18 produkcji, wśród nich "Siberia" Abela Ferrary, "The Roads Not Taken" Sally Potter i "The Salt of Tears" Philippe’a Garrela, powalczy o Złotego Niedźwiedzia w konkursie głównym 70. Międzynarodowego Festiwalu Filmowego w Berlinie. Wśród nominowanych nie ma polskich filmów.
Carlo Chatrian (dyrektor artystyczny) i Mariette Rissenbeek (dyrektorka administracyjna) odpowiadają za program Berlinale /ODD ANDERSEN /AFP

70. Berlinale odbędzie się w dniach 20 lutego - 1 marca. Będzie to pierwsza edycja bez wieloletniego dyrektora festiwalu Dietera Kosslicka, który w 2019 roku ustąpił ze stanowiska. Jego funkcję przejęli Włoch Carlo Chatrian (dyrektor artystyczny) i Holenderka Mariette Rissenbeek (dyrektorka administracyjna).

Jubileuszową edycję imprezy zainauguruje światowa premiera filmu spoza konkursu głównego - "My Salinger Year" Philippe'a Falardeau. Najnowszy obraz twórcy nominowanego do Oscara "Pana Lazhara" to opowieść o asystentce agentki literackiej, aspirującej poetce Joannie, której zadaniem jest odpowiadanie na maile od fanów pisarza J.D. Salingera, autora m.in. powieści "Buszujący w zbożu". Zrealizowany w kanadyjsko-irlandzkiej koprodukcji film powstał na podstawie powieści Joanny Rakoff pod tym samym tytułem.

Reklama

Podczas konferencji prasowej zorganizowanej w środę w Berlinie Chatrian i Rissenbeek zaprezentowali program konkursu głównego. Jak poinformowali, w tym roku o główne nagrody festiwalu - Złotego i Srebrne Niedźwiedzie - powalczy 18 filmów z 18 krajów. 16 spośród nich będzie mieć na festiwalu swoją światową premierę, a sześć zostało wyreżyserowanych przez kobiety. Wśród nominowanych znalazł się jeden dokument. Dyrektor artystyczny Berlinale, dopytywany przez dziennikarzy o kryteria selekcji, wskazał na "oryginalność i wysoką jakość artystyczną produkcji". "Filmy, które wybraliśmy, ukazują teraźniejszość bez złudzeń. Nie po to, aby straszyć, ale dlatego, żeby otworzyć nam oczy. To intymne, wstrząsające historie, obliczone na trwały efekt i interakcję z publicznością" - powiedział Chatrian. 

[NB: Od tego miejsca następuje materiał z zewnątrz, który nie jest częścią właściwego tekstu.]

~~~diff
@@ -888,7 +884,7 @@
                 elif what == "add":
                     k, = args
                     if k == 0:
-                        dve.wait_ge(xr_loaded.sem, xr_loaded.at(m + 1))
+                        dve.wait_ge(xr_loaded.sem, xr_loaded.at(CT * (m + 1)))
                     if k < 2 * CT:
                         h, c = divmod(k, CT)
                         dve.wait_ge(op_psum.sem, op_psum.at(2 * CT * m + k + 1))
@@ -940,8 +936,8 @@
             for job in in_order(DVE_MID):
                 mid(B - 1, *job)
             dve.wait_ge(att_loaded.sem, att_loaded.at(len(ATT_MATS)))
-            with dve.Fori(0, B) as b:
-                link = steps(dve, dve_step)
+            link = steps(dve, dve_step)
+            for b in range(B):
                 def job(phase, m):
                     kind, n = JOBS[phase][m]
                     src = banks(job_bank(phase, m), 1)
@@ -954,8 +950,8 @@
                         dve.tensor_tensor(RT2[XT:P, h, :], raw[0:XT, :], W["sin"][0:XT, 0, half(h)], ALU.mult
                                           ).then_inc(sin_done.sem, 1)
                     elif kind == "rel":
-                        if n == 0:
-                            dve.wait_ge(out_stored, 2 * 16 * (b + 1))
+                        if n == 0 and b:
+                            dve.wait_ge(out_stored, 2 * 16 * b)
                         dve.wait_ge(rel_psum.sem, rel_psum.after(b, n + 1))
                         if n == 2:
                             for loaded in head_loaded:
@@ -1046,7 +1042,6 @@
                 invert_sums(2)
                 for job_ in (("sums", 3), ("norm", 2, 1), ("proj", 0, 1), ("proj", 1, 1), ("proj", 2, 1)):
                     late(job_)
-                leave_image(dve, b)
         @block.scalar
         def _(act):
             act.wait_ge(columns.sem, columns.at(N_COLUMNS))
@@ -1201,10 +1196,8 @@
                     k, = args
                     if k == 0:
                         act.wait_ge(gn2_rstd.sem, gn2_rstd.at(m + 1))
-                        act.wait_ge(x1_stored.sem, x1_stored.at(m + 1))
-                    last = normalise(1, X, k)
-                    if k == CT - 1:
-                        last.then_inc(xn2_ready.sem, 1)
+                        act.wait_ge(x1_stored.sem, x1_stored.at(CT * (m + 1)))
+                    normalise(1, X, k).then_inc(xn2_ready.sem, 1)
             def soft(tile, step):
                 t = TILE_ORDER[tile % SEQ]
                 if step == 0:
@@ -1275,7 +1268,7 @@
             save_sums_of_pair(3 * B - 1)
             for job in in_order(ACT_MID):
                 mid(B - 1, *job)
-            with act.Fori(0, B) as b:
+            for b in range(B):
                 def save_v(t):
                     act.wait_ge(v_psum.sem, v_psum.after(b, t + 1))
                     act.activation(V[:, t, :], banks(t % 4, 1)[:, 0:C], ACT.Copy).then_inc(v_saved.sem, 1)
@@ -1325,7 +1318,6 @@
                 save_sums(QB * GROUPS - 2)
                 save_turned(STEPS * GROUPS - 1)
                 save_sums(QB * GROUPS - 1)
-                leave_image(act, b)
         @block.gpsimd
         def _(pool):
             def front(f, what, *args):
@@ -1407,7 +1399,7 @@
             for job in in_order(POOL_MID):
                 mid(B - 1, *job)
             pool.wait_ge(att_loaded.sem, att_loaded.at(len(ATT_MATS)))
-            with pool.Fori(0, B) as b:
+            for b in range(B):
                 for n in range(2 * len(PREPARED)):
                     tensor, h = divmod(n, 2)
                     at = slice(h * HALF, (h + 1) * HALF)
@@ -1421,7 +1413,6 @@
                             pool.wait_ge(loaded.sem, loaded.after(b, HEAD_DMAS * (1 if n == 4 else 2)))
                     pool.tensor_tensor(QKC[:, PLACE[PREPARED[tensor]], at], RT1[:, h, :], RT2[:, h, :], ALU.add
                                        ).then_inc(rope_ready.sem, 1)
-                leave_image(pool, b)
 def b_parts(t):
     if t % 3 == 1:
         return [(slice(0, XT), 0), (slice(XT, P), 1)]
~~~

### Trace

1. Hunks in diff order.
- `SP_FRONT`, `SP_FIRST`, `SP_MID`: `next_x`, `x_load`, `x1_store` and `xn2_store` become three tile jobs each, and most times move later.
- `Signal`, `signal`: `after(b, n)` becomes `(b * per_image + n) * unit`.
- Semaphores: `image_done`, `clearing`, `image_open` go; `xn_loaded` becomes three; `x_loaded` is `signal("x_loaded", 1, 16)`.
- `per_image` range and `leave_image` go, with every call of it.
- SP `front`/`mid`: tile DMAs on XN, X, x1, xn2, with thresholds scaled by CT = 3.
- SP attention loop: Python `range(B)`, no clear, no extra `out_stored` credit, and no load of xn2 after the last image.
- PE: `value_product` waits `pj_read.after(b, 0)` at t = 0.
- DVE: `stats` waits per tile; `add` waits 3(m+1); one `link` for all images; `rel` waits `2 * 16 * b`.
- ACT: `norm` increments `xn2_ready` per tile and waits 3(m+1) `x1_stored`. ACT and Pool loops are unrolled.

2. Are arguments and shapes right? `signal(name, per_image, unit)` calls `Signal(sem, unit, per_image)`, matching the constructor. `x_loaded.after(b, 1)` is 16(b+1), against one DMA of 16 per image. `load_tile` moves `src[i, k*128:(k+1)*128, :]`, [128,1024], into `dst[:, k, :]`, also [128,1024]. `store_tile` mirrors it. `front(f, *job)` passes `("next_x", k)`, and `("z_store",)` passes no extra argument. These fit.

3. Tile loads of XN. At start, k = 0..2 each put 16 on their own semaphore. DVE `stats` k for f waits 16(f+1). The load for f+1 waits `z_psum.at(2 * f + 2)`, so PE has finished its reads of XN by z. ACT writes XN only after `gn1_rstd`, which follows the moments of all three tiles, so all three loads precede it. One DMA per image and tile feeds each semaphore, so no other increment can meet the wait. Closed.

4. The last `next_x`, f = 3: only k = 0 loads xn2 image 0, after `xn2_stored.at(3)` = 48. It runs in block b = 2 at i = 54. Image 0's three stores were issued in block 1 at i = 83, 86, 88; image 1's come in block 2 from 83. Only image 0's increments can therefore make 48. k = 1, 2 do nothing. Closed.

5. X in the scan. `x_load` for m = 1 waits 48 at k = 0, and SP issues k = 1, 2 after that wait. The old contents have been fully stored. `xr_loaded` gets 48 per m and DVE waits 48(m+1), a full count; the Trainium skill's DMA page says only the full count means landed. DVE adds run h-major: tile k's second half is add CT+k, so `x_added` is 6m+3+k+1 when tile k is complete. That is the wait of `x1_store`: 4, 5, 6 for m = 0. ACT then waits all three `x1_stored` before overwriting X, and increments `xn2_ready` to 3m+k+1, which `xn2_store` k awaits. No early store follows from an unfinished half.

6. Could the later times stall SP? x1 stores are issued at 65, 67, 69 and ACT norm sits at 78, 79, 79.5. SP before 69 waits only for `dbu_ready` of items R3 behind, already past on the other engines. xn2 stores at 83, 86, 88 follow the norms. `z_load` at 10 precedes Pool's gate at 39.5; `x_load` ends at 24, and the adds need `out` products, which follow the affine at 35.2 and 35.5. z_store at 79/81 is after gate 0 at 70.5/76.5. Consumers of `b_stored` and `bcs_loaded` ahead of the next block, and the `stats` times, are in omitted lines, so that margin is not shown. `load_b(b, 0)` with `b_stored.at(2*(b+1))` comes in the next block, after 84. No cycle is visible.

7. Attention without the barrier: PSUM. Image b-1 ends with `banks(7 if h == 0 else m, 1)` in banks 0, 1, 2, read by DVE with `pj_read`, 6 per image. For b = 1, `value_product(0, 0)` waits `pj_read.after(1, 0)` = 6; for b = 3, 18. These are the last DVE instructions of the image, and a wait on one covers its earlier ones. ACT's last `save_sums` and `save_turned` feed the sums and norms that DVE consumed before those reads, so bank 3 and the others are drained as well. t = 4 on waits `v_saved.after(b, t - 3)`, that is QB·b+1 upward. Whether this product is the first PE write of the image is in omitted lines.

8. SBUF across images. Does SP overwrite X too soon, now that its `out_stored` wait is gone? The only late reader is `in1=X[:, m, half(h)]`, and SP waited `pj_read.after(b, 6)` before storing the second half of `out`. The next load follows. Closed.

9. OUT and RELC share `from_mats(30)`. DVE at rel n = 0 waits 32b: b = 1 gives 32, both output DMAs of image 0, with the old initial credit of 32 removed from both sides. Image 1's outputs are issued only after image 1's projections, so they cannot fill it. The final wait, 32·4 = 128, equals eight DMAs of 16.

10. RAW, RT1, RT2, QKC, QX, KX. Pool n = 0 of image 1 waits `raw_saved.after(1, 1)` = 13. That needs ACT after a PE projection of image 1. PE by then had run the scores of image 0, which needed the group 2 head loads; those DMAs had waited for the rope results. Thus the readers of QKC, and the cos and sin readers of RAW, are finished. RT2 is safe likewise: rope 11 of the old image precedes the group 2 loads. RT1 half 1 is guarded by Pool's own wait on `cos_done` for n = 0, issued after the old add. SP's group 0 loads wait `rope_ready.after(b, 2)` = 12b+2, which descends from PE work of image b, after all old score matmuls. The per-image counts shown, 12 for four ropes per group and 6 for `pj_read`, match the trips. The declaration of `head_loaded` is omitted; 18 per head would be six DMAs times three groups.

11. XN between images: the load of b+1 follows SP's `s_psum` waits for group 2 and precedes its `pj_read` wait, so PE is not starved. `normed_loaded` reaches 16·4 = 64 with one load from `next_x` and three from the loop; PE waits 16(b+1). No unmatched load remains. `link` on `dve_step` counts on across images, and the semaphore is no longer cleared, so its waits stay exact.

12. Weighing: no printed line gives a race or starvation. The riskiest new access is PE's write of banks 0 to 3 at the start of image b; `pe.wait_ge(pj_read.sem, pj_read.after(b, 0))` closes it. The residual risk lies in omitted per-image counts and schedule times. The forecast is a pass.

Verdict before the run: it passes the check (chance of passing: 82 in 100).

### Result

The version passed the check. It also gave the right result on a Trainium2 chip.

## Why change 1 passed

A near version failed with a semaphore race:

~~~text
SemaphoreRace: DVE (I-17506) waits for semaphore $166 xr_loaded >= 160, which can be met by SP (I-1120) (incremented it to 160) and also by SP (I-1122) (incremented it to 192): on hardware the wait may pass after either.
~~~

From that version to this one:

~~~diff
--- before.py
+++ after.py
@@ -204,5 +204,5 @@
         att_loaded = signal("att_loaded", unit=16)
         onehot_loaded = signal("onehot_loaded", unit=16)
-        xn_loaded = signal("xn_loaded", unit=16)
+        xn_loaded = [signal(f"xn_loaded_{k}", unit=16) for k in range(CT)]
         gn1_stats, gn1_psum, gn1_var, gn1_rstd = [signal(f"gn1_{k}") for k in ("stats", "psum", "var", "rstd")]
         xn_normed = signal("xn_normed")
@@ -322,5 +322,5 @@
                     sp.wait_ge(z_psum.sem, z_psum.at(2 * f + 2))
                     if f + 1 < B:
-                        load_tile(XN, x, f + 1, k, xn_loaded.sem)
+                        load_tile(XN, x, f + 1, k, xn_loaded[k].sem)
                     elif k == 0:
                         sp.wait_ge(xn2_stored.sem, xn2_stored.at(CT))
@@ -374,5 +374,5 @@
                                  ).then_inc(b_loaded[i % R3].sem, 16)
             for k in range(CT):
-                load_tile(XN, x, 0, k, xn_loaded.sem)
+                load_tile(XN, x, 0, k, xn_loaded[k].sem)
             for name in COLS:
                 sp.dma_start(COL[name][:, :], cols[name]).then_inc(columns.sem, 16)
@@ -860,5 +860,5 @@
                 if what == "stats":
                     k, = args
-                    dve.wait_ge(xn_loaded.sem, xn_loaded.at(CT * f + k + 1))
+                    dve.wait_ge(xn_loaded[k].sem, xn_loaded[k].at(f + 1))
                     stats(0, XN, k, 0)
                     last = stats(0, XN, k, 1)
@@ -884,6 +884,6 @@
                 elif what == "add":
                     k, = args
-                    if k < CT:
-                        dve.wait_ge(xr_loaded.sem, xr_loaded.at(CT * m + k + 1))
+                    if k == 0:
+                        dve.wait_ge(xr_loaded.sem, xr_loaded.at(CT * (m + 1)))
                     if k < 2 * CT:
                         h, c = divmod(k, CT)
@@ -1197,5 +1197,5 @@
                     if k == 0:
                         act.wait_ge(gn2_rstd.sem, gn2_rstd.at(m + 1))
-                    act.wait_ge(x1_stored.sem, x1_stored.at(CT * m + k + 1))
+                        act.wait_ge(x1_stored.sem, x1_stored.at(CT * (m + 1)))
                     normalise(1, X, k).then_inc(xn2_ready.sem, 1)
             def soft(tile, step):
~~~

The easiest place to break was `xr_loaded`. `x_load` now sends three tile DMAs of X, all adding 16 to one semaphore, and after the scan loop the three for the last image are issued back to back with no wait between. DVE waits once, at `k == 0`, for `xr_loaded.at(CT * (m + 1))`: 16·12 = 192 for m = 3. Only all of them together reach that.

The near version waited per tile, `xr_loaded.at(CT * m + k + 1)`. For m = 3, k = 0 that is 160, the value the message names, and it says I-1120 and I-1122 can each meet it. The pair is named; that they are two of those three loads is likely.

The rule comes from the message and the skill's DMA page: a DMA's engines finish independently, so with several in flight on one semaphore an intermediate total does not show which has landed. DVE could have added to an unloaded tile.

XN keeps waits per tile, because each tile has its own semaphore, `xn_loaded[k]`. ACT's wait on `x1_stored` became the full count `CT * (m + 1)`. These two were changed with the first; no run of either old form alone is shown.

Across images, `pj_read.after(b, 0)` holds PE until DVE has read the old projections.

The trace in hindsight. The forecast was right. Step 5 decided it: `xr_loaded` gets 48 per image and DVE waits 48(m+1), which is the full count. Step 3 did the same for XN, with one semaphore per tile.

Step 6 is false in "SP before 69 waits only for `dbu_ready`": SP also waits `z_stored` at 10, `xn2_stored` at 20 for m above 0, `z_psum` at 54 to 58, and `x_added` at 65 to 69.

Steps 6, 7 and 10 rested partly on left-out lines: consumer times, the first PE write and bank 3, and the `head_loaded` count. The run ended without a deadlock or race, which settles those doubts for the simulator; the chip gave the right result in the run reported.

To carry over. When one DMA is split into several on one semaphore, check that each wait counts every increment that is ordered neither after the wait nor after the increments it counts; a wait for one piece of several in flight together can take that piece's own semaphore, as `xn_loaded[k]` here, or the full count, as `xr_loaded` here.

O Złotego Niedźwiedzia ubiegać się będą m.in. niemiecko-niderlandzka koprodukcja "Berlin Alexanderplatz" Burhana Qurbaniego, "Dau. Natasha" Ilyi Khrzhanovskiy’ego i Jekateriny Oertel, "The Woman Who Ran" Honga Sang-soo, "Delete History" Benoita Delepine i Gustave’a Kerverna, "Hidden Away" Giorgio Diritti’ego oraz "First Cow" Kelly Reichardt.

W gronie nominowanych filmów znalazły się także: czarno-biały "The Salt of Tears" Philippe’a Garrela, "The Intruder" Natalii Meta, "Bad Tales" Damiano Innocenzo i Fabia Innocenzo  oraz "Days" Tsai Ming-Lianga. Nie zabraknie również najnowszego filmu Sally Potter "The Roads Not Taken" z Elle Fanning, Salmą Hayek, Javierem Bardemem i Laurą Linney w rolach głównych.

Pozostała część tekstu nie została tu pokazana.